Kayla's voice quavered a little as she answered the phone. She silently handed it to me. I slipped out of her and rolled off the bed to stand by the nightstand. With no small amount of trepidation I put the handset to my ear.

"Who is this?" I asked.

"It's me, Jesse. Get your ass back downstairs quick. I just got a call from Jose Maria. Pick's going to do another bed check."

"Okay, dude. I'm on my way. Thanks."

I threw the handset back in the general direction of the table and scrambled to find my clothes.

"I've got to get back to my room," I said to Kay. She looked frightened, but there was nothing I could do at that moment to appease her.

I pulled my shorts on and struggled into my t-shirt as I ran out the door without saying another word. I took the stairs two and three at a time, down to my floor, and I flung open the fire door without thinking.

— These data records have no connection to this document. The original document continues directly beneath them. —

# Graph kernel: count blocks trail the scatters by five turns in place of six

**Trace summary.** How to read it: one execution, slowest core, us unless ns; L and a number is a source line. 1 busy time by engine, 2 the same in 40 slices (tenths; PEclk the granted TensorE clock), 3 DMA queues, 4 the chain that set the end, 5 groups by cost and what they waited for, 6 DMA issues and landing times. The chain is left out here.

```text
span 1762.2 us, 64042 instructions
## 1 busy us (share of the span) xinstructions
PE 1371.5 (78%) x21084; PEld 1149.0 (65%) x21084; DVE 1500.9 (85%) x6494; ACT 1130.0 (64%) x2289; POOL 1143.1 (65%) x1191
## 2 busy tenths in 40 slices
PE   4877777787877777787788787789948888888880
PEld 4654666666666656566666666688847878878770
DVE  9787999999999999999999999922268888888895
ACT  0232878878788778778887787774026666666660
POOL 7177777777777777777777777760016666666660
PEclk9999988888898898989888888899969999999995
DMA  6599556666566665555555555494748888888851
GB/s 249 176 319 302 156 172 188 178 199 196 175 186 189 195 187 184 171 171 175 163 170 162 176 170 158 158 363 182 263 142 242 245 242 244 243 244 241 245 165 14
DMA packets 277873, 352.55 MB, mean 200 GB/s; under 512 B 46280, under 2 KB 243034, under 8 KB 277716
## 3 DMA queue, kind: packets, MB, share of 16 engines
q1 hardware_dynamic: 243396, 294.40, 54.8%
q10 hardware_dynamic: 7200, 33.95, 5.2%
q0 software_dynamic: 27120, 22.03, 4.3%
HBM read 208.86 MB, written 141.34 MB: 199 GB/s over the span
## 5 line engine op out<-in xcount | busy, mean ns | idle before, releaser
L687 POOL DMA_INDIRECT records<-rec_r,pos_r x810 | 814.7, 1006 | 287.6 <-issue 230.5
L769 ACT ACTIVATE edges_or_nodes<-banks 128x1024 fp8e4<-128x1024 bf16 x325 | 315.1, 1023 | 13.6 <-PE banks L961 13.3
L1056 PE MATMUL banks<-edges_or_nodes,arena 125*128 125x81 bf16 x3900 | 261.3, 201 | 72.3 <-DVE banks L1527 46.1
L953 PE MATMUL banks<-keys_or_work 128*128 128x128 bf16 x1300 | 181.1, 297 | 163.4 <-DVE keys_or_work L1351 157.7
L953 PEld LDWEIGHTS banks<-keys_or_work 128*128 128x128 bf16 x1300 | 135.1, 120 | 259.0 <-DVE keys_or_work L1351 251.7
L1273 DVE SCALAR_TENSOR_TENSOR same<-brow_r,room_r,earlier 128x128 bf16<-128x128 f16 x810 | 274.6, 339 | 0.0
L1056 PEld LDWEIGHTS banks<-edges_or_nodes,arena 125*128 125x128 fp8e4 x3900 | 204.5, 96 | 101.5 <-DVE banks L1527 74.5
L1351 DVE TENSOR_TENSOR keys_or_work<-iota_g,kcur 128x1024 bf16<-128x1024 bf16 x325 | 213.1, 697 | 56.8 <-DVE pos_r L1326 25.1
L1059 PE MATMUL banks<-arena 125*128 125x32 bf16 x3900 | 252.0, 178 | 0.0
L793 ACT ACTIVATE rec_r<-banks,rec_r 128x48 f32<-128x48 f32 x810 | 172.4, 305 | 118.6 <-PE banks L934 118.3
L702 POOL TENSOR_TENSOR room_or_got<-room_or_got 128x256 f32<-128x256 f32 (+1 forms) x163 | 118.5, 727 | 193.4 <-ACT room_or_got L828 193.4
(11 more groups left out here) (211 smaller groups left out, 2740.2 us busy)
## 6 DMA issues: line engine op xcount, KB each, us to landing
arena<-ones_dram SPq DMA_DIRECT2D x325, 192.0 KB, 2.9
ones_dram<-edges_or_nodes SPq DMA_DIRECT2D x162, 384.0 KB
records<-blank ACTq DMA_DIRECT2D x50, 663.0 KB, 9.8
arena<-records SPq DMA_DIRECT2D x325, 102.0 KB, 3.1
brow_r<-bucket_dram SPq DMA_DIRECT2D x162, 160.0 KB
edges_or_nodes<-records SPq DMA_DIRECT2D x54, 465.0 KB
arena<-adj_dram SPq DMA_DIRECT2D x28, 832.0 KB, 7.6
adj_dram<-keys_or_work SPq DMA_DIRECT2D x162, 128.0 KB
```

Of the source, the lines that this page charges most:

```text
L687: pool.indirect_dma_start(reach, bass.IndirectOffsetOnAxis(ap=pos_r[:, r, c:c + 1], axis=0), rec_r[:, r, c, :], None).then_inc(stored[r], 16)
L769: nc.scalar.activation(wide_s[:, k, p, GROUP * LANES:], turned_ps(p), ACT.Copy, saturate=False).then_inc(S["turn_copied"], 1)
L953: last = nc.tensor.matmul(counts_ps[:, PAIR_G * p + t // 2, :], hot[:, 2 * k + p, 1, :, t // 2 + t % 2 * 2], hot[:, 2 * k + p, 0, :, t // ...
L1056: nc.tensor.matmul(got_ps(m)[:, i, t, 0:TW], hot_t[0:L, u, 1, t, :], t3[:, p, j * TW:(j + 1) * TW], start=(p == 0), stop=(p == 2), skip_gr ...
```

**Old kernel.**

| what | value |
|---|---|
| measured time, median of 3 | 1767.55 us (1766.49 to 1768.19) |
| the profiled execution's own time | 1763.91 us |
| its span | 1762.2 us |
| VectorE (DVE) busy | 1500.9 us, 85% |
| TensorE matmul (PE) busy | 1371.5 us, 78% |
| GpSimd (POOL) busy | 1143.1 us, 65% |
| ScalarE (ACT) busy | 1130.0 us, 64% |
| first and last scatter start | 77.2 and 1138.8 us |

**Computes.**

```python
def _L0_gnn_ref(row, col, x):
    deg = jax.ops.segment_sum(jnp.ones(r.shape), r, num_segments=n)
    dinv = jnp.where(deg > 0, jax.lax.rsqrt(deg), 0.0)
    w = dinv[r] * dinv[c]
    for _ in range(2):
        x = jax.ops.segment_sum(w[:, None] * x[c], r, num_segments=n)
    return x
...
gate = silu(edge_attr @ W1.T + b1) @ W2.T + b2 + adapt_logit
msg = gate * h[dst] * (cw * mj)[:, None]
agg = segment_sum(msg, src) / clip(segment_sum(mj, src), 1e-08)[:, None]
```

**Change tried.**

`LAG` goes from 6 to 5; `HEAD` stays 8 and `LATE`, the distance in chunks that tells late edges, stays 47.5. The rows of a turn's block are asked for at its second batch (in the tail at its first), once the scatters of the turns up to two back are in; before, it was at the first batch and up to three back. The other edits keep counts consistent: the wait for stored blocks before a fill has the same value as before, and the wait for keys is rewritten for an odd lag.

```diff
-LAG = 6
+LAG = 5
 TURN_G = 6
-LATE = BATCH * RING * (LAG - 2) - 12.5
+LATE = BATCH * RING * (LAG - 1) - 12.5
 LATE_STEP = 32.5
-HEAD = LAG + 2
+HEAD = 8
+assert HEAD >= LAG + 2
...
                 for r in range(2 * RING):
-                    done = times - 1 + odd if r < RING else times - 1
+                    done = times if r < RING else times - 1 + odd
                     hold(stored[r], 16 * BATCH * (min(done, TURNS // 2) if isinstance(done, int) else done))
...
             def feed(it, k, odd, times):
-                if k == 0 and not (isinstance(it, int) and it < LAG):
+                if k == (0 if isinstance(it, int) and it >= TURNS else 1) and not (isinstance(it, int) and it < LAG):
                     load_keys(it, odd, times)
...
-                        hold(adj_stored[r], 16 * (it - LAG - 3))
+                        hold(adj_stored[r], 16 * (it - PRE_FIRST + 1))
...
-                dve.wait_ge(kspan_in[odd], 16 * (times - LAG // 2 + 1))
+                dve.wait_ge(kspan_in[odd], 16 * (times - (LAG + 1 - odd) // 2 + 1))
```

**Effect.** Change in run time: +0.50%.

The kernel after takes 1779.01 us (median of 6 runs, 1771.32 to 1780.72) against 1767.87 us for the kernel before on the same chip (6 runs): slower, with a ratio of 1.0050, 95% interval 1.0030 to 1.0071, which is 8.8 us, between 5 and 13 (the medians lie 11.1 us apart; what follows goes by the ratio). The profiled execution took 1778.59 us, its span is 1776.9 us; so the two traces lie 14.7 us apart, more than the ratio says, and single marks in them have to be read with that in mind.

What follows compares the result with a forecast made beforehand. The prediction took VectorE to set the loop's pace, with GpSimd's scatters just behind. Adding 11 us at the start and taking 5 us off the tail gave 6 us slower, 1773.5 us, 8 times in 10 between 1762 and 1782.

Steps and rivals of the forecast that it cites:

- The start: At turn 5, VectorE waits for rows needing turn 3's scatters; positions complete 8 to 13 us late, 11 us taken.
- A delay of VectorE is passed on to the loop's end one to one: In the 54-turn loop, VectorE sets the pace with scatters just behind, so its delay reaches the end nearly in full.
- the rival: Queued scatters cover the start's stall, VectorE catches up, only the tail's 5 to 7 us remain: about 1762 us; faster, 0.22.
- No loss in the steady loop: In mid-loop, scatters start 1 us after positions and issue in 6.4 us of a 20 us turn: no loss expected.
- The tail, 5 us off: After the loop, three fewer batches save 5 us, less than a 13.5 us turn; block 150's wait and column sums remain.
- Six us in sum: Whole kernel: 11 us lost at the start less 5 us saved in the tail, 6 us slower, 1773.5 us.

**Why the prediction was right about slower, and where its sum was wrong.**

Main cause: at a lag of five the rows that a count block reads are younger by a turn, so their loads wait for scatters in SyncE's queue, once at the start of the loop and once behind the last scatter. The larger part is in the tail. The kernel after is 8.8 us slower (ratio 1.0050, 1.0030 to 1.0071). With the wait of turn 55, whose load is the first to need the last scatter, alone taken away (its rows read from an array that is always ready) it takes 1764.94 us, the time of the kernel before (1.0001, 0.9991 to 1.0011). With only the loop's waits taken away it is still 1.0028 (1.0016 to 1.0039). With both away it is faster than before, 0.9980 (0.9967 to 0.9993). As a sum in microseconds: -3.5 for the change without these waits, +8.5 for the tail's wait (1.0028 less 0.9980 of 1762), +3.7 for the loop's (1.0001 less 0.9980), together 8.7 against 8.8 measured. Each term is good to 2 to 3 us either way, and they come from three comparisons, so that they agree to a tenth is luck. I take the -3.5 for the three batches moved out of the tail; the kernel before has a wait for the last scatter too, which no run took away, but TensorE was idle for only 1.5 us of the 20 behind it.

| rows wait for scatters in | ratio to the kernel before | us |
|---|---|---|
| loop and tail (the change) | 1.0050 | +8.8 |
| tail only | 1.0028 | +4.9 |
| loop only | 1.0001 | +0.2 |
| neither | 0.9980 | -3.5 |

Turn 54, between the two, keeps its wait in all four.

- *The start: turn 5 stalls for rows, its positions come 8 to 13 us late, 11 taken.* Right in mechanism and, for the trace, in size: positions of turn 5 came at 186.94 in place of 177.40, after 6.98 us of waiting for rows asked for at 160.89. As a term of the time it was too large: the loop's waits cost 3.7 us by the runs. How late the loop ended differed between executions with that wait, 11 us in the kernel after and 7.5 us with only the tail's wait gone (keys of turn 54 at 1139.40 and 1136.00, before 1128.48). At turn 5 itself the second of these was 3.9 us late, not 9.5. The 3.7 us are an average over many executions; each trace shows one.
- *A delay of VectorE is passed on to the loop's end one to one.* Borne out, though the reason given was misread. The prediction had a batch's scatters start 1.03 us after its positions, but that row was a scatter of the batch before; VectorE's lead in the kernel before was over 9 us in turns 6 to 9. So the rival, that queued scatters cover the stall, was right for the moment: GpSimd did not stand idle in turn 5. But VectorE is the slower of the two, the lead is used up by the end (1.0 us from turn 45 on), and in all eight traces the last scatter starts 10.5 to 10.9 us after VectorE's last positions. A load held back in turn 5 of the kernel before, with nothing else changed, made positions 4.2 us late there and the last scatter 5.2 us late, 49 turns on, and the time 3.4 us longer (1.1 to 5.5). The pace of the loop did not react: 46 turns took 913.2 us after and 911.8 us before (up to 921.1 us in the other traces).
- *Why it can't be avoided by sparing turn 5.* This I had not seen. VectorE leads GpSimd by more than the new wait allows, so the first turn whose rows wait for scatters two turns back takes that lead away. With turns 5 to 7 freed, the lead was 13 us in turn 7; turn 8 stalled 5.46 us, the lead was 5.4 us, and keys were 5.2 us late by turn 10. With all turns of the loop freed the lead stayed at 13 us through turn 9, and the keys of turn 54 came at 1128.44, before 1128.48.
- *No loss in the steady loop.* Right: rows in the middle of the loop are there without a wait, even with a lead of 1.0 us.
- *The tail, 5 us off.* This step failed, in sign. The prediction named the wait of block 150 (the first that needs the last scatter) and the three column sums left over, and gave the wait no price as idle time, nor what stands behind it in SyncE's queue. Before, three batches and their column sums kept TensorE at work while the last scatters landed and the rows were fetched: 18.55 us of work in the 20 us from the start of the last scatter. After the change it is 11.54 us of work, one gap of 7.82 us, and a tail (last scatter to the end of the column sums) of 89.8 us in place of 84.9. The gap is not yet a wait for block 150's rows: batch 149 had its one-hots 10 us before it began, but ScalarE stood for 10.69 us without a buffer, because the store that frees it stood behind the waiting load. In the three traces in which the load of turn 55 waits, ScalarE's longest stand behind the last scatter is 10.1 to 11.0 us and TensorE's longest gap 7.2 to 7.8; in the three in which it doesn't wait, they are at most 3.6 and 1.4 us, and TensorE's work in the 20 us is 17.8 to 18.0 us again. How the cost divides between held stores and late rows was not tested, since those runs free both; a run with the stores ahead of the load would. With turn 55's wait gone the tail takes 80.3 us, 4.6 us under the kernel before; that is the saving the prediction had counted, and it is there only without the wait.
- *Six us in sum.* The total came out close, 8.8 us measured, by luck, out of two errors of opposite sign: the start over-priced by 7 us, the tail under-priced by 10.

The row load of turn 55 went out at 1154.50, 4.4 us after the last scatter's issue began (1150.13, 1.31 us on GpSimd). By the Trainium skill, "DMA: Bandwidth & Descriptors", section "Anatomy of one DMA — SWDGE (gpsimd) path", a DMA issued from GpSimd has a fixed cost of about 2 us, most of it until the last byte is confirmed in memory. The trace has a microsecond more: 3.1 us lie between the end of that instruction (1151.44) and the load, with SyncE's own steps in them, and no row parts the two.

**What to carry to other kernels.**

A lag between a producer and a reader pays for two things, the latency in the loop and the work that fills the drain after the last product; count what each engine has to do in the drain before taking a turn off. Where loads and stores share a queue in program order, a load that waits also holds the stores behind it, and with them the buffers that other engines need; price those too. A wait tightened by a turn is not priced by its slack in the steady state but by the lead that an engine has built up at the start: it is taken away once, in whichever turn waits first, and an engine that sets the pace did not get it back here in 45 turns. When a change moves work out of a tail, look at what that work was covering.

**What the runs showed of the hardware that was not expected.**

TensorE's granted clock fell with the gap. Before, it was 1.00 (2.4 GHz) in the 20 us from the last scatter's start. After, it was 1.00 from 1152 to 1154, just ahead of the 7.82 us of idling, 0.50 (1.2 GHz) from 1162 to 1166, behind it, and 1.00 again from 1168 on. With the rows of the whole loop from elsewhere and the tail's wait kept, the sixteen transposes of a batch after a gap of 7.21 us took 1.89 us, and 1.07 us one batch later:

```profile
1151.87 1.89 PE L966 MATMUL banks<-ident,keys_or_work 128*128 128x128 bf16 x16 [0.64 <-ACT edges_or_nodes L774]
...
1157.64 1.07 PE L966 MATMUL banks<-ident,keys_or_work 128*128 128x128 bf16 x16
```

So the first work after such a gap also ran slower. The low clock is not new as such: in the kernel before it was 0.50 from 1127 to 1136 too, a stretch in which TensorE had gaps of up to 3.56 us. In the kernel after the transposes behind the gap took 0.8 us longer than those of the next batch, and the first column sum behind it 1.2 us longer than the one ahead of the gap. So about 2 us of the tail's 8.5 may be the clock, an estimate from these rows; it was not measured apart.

Fortunately, the hallway was empty. I breathed a sigh of relief, slipped my key in the door of the room I shared with Luke, and stepped into the Twilight Zone.

Pick and Eddie were sitting on my bed, looking as casual as could be. Luke was standing at attention by the dresser in his underwear. Sweat was beaded on his forehead, and his eyes looked like the eyes of some sort of caged animal.

I don't know why he feels trapped, I thought raggedly. He's not the one who has just fucked up.

"Good evening, Mr. Porter," said Pick Cropper. "I don't suppose you have a good explanation for this, do you?"

My brain froze. "Uh... sir..." It was only fitting I would stammer away any possible alibi that might have convinced my coach of my innocence.

Coach shook his head sadly. I knew in that instant he had, indeed, recognized Kayla. From that moment, I had been dead meat. It just hadn't hit home until now.

Pick stood up suddenly. I reflexively took a step back. Coach took two steps, coming face-to-face with me. He stared me in the eye.

"Team meeting at eight sharp. Conference Room A. I will not tolerate anybody being even thirty seconds late."

"Yes, sir."

"You are not to leave this room from now until then," he said. There was iron in his voice. "I cannot make myself any clearer than that. Do you understand?"

"Yes, sir," I answered, almost whispering.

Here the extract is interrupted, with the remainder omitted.